In this description of the organs of the Priory Church from the earliest extant records to the present, the specifications of the organs we have had are all listed in the same way: the name of each stop in the instrument is followed by a number giving the length – expressed in feet – of the lowest note for that stop. This is the standard way of describing organ pipes. A rank described as being 8' will have a pipe of roughly 8 foot in length for its bottom-C, and the middle-C on the keyboard will then correspond in pitch to middle-C on a piano. A rank of pipes described as being 4' sound an octave above an 8' rank when pressing down the same note, and 2' pipes sound an octave above that. The pipes with fractional lengths such as 2 2/3' produce notes that are offset in pitch from the basic pitch of a note, which may sound odd when listened to separately, but which actually reinforces specific harmonics produced by organ pipes, giving a particular colour to the sound of a 'chorus' of pipes when played together. For reed pipes, the sound is produced by metal or other reeds at the bottom of the pipe, and the pitch is not determined by its length in the same way – the long part of such pipes acts primarily as a resonator that just affects the quality of the sound rather than the pitch. However, the pitch of reed pipes is still expressed in feet using the equivalent length of an ordinary 'flue' pipe with the same pitch. 'Mixture' stops are made up of more than one rank of pipes, usually high up in pitch, which add a glitter and sharpness to the sound. The convention is to show the number of ranks used to make up a mixture stop written as Roman numerals. So a mixture described as 'IV' is made up of four ranks of pipes. Also in the descriptions below, you will find references to couplers, pistons, combination pedals, and so on. Rather than give a detailed description of each, these are broadly speaking all mechanisms for controlling the sound of the organ easily, for example by selecting groups of stops conveniently, or by linking together different parts of the instrument so that they are played simultaneously.

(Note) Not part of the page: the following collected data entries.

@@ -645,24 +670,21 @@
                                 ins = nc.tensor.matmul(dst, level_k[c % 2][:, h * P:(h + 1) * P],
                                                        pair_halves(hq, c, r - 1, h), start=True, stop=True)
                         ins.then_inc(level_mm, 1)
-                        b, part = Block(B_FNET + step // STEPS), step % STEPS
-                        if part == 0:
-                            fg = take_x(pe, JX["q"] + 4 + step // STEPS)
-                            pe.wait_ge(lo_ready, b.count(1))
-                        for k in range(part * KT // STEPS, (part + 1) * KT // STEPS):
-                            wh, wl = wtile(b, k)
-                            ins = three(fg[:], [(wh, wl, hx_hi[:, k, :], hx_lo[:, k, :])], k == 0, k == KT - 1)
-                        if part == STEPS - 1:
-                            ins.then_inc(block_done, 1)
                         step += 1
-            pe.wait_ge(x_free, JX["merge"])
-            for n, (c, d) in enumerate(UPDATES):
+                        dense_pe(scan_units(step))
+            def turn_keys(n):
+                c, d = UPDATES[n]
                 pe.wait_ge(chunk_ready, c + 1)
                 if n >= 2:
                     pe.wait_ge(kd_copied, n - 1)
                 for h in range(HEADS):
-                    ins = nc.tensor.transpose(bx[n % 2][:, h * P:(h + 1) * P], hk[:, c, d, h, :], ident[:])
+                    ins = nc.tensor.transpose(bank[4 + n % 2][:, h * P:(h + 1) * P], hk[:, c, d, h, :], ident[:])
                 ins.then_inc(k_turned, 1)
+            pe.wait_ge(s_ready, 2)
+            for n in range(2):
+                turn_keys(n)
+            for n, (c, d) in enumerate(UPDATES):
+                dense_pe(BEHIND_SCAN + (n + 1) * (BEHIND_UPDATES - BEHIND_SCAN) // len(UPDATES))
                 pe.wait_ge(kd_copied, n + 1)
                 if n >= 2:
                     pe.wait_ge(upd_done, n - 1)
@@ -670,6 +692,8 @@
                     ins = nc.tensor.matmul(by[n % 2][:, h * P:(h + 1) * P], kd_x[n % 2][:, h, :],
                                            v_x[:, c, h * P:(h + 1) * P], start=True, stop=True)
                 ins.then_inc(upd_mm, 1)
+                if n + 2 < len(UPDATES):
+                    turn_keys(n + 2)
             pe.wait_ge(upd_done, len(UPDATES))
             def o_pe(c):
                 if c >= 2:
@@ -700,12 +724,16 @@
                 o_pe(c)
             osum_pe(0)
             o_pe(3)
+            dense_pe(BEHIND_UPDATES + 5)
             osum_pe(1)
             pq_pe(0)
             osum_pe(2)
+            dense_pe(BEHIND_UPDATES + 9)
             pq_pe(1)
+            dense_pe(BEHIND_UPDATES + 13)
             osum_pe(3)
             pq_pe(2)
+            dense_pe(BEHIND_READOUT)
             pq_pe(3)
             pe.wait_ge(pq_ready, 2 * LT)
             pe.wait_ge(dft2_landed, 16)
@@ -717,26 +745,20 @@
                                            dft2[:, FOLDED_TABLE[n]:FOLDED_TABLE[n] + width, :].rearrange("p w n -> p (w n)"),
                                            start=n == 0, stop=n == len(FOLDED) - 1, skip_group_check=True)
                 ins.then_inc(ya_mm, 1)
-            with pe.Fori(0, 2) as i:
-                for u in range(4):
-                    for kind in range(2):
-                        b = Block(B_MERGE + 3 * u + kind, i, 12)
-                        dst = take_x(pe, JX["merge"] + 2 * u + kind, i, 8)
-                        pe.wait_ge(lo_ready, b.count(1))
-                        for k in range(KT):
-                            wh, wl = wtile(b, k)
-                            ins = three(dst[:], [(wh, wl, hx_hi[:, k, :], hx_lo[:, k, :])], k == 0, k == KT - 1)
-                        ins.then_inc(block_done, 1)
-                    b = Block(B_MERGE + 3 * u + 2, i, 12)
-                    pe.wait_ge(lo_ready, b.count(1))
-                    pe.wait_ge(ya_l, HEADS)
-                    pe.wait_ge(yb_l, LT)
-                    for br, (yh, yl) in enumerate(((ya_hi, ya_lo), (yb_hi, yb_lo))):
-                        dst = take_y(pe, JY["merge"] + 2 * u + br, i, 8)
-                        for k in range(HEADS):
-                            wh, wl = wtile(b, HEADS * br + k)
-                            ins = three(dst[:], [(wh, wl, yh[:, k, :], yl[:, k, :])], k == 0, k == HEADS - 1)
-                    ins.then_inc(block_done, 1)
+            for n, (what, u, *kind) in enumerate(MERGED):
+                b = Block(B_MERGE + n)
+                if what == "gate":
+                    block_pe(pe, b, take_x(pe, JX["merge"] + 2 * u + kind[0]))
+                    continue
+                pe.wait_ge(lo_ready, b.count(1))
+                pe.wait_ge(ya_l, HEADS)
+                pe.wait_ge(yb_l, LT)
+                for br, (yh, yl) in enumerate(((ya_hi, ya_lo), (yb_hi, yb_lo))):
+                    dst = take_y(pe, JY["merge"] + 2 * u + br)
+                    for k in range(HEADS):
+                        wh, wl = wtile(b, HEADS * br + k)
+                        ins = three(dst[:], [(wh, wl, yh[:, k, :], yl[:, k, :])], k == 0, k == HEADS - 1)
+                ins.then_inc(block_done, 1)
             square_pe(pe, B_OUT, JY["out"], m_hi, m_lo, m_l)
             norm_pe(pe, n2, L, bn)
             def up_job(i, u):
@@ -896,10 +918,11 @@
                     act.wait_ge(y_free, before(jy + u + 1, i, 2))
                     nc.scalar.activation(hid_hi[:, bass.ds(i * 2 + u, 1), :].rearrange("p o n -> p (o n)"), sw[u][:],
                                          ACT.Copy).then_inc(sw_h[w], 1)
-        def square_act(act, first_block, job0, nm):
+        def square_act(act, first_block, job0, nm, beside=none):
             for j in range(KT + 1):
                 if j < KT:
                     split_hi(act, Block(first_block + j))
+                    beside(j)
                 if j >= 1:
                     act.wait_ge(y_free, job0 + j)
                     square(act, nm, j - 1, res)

The Knoppell Organ 1715 – 1730

Organs and their cases should be taken away and utterly defaced and none hereafter set up in their places. So ordered Cromwell's Lords and Commons in 1644; whether St. Bartholomew the Great had an organ at the time, we do not know, but it is not until 1715, in solid royalist days, that we read of an organ being built in the church. However, at the election of Prior Robert Fuller on 28th June 1532, a Te Deum was performed with the organ sounding. It would appear that the church had an organ before the destruction order of 1644, but it was probably not the one played in 1532. The organ builder in 1715 was Johan Knoppell (this is his own spelling; in other sources it appears as 'Conoble', 'Kanople', 'Canoble', 'Knoppal'). He appeared first in 1698 when he gave evidence in a dispute between Bernard Smith and Christ Church Cathedral Dublin. Nicholas Thistlethwaite in The Organ of St. James Garlickhythe (Oxford: Positif Press, 2007), suggests that he was probably an immigrant, and was probably a member of Smith's workshop in Whitehall. He was described as being of St Martin in the Fields, which would have been convenient for Whitehall. He later set up on his own and from 1713–1741 was associated with Canterbury Cathedral, worked at various churches in and around the City, as well as Durham Cathedral in 1738). He died either in 1745 or 1746. This organ, the first which the church had since the Restoration of the Monarchy, was erected on the west gallery which had been rebuilt in 1624. This gallery, unlike the present one, extended round across the South Transept, as can be seen from a print of 1740. In fact, there were pews in the gallery, and in 1777 the vestry ordered that the north side of the gallery be granted for the use of the charity school of the parish.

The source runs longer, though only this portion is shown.